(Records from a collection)
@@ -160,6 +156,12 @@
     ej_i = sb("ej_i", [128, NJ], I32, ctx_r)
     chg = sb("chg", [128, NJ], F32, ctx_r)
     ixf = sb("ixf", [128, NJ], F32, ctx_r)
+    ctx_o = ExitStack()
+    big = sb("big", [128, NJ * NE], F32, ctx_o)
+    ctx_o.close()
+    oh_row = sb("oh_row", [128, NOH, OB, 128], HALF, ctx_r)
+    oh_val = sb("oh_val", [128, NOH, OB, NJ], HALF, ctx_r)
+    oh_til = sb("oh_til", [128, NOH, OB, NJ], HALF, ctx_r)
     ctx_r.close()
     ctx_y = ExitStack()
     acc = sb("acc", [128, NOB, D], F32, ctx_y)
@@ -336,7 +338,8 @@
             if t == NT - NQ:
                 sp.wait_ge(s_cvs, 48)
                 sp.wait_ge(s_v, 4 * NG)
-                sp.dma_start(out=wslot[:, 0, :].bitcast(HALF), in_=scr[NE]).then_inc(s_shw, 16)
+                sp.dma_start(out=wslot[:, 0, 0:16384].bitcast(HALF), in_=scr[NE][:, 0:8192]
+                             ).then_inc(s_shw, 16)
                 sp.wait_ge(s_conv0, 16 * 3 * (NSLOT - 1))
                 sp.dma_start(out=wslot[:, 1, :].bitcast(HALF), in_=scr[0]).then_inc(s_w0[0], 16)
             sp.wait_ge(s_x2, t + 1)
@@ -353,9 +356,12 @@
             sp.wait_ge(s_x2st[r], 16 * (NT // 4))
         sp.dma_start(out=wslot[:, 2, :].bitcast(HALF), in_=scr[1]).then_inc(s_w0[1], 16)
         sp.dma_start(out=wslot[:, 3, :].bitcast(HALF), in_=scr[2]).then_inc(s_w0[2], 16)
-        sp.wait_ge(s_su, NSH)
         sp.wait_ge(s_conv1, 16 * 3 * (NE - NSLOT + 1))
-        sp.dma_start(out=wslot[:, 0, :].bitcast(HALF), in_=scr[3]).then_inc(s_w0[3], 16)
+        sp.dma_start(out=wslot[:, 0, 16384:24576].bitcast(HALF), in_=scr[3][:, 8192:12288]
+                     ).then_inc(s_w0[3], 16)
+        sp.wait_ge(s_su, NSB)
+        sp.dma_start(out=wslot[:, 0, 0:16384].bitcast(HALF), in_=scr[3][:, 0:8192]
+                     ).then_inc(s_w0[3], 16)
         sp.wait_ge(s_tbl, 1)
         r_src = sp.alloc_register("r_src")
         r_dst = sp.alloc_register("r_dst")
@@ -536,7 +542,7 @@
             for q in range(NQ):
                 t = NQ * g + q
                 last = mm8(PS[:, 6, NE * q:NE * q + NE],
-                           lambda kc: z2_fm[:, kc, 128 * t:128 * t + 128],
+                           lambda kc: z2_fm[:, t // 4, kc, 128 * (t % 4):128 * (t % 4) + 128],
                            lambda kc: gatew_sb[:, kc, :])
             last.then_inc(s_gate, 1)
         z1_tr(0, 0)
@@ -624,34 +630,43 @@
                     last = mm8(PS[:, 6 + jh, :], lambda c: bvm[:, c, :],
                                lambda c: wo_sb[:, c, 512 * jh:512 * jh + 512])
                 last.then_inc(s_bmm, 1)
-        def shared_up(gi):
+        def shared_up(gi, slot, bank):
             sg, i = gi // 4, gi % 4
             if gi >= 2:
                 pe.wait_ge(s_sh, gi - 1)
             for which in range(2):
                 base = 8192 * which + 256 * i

- [BRIEF] Using the data above, restate every record word for word.

- [RESULT OF THIS TASK]
@@ -160,6 +156,12 @@
     ej_i = sb("ej_i", [128, NJ], I32, ctx_r)
     chg = sb("chg", [128, NJ], F32, ctx_r)
     ixf = sb("ixf", [128, NJ], F32, ctx_r)
+    ctx_o = ExitStack()
+    big = sb("big", [128, NJ * NE], F32, ctx_o)
+    ctx_o.close()
+    oh_row = sb("oh_row", [128, NOH, OB, 128], HALF, ctx_r)
+    oh_val = sb("oh_val", [128, NOH, OB, NJ], HALF, ctx_r)
+    oh_til = sb("oh_til", [128, NOH, OB, NJ], HALF, ctx_r)
     ctx_r.close()
     ctx_y = ExitStack()
     acc = sb("acc", [128, NOB, D], F32, ctx_y)
@@ -336,7 +338,8 @@
             if t == NT - NQ:
                 sp.wait_ge(s_cvs, 48)
                 sp.wait_ge(s_v, 4 * NG)
-                sp.dma_start(out=wslot[:, 0, :].bitcast(HALF), in_=scr[NE]).then_inc(s_shw, 16)
+                sp.dma_start(out=wslot[:, 0, 0:16384].bitcast(HALF), in_=scr[NE][:, 0:8192]
+                             ).then_inc(s_shw, 16)
                 sp.wait_ge(s_conv0, 16 * 3 * (NSLOT - 1))
                 sp.dma_start(out=wslot[:, 1, :].bitcast(HALF), in_=scr[0]).then_inc(s_w0[0], 16)
             sp.wait_ge(s_x2, t + 1)
@@ -353,9 +356,12 @@
             sp.wait_ge(s_x2st[r], 16 * (NT // 4))
         sp.dma_start(out=wslot[:, 2, :].bitcast(HALF), in_=scr[1]).then_inc(s_w0[1], 16)
         sp.dma_start(out=wslot[:, 3, :].bitcast(HALF), in_=scr[2]).then_inc(s_w0[2], 16)
-        sp.wait_ge(s_su, NSH)
         sp.wait_ge(s_conv1, 16 * 3 * (NE - NSLOT + 1))
-        sp.dma_start(out=wslot[:, 0, :].bitcast(HALF), in_=scr[3]).then_inc(s_w0[3], 16)
+        sp.dma_start(out=wslot[:, 0, 16384:24576].bitcast(HALF), in_=scr[3][:, 8192:12288]
+                     ).then_inc(s_w0[3], 16)
+        sp.wait_ge(s_su, NSB)
+        sp.dma_start(out=wslot[:, 0, 0:16384].bitcast(HALF), in_=scr[3][:, 0:8192]
+                     ).then_inc(s_w0[3], 16)
         sp.wait_ge(s_tbl, 1)
         r_src = sp.alloc_register("r_src")
         r_dst = sp.alloc_register("r_dst")
@@ -536,7 +542,7 @@
             for q in range(NQ):
                 t = NQ * g + q
                 last = mm8(PS[:, 6, NE * q:NE * q + NE],
-                           lambda kc: z2_fm[:, kc, 128 * t:128 * t + 128],
+                           lambda kc: z2_fm[:, t // 4, kc, 128 * (t % 4):128 * (t % 4) + 128],
                            lambda kc: gatew_sb[:, kc, :])
             last.then_inc(s_gate, 1)
         z1_tr(0, 0)
@@ -624,34 +630,43 @@
                     last = mm8(PS[:, 6 + jh, :], lambda c: bvm[:, c, :],
                                lambda c: wo_sb[:, c, 512 * jh:512 * jh + 512])
                 last.then_inc(s_bmm, 1)
-        def shared_up(gi):
+        def shared_up(gi, slot, bank):
             sg, i = gi // 4, gi % 4
             if gi >= 2:
                 pe.wait_ge(s_sh, gi - 1)
             for which in range(2):
                 base = 8192 * which + 256 * i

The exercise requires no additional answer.